Directions for this task: Counting the line with "CHUNKS * F)" as the last one, copy out the lines of the data exactly from the first onward.

Records for the task:
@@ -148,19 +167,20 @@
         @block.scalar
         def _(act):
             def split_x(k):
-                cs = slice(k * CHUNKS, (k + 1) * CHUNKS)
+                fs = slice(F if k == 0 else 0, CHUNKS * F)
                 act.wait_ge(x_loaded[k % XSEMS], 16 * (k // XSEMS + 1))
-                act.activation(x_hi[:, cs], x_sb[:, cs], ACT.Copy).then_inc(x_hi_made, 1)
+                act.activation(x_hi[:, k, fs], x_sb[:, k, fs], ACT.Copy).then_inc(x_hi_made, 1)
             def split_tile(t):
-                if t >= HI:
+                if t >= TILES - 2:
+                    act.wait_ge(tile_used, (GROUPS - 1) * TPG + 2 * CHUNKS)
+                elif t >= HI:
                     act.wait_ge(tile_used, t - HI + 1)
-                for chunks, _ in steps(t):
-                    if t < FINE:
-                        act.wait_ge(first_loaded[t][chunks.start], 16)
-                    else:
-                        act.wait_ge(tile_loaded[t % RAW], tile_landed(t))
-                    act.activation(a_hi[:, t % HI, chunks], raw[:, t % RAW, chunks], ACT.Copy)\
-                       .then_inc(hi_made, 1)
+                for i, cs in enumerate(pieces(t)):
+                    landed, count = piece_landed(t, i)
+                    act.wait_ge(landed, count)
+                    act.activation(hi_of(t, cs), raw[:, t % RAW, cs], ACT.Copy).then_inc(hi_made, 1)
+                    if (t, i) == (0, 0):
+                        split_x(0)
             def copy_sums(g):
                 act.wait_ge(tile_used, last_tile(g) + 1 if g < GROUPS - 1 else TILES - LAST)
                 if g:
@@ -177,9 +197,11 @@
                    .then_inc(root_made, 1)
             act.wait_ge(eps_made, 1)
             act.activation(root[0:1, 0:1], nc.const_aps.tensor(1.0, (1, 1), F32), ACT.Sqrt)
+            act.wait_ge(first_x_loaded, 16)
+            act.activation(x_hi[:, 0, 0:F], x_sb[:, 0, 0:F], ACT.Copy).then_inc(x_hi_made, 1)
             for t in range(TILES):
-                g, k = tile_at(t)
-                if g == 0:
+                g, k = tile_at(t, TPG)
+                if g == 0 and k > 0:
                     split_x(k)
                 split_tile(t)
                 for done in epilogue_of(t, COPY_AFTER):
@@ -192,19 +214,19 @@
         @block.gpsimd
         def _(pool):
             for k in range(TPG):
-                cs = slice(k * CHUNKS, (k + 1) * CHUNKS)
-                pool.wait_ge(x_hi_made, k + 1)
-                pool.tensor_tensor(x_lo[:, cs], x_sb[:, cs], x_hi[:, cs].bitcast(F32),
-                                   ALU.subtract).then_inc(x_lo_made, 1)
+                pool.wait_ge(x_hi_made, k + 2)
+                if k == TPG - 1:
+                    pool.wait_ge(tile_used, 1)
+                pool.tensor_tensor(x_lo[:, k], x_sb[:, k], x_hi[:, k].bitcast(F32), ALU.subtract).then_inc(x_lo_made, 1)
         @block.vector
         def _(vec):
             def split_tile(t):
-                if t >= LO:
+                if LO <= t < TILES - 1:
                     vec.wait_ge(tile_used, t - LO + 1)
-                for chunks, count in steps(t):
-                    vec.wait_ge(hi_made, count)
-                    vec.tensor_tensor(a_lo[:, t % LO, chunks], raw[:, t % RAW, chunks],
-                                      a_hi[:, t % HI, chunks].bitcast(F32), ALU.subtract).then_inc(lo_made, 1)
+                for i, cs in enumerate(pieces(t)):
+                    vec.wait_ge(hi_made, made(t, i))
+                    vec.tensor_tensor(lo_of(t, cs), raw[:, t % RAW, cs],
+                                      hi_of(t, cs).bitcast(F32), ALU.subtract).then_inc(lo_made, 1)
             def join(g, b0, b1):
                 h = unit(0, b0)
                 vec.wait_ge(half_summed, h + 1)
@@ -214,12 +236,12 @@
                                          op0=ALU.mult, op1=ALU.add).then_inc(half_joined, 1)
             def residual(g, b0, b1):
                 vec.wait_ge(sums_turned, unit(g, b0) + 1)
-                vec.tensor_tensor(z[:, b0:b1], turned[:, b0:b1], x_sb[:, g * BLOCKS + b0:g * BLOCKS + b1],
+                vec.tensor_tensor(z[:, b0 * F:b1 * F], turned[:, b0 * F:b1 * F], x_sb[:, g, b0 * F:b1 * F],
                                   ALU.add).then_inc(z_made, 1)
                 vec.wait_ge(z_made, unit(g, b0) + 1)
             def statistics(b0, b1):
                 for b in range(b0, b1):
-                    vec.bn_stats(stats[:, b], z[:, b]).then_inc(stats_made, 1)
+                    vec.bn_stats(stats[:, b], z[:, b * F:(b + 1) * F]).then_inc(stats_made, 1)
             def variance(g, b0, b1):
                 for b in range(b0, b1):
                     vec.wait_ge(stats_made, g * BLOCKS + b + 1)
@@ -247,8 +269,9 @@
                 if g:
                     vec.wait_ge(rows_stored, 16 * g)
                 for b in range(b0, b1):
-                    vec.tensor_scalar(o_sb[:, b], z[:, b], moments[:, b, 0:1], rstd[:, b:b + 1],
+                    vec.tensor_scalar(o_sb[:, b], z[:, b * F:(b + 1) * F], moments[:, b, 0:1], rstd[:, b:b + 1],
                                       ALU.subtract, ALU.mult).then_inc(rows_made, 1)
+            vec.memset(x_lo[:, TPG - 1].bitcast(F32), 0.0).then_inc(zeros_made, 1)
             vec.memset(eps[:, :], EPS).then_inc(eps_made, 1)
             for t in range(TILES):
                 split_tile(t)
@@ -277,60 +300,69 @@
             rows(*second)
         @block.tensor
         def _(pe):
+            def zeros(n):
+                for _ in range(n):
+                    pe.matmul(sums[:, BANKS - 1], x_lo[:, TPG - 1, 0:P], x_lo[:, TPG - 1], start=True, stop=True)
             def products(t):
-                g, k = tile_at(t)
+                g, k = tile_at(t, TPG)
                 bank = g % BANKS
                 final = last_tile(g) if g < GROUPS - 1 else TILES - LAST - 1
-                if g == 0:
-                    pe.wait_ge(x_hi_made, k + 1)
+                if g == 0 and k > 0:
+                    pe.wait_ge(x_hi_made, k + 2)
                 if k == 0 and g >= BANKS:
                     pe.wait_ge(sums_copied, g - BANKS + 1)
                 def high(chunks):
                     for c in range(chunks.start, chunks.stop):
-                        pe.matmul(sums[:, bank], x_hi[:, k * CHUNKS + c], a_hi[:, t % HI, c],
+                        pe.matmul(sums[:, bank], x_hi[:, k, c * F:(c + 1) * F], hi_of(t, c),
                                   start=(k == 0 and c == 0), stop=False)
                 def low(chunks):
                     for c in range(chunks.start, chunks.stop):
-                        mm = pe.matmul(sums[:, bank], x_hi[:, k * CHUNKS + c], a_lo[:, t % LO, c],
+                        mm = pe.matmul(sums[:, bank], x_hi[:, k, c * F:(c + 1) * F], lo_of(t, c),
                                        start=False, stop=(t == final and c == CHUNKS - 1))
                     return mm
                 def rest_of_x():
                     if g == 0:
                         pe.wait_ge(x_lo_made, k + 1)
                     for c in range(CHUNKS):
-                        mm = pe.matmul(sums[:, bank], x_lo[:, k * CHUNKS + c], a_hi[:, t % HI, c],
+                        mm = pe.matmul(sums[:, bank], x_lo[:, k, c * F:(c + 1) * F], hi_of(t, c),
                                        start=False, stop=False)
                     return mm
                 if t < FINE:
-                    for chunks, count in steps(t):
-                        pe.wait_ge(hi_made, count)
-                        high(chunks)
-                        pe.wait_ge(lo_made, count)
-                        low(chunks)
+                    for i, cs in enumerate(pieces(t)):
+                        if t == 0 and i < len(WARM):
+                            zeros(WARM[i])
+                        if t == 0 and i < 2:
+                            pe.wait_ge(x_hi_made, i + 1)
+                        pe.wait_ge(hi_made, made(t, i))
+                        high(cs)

Solution:
@@ -148,19 +167,20 @@
         @block.scalar
         def _(act):
             def split_x(k):
-                cs = slice(k * CHUNKS, (k + 1) * CHUNKS)
+                fs = slice(F if k == 0 else 0, CHUNKS * F)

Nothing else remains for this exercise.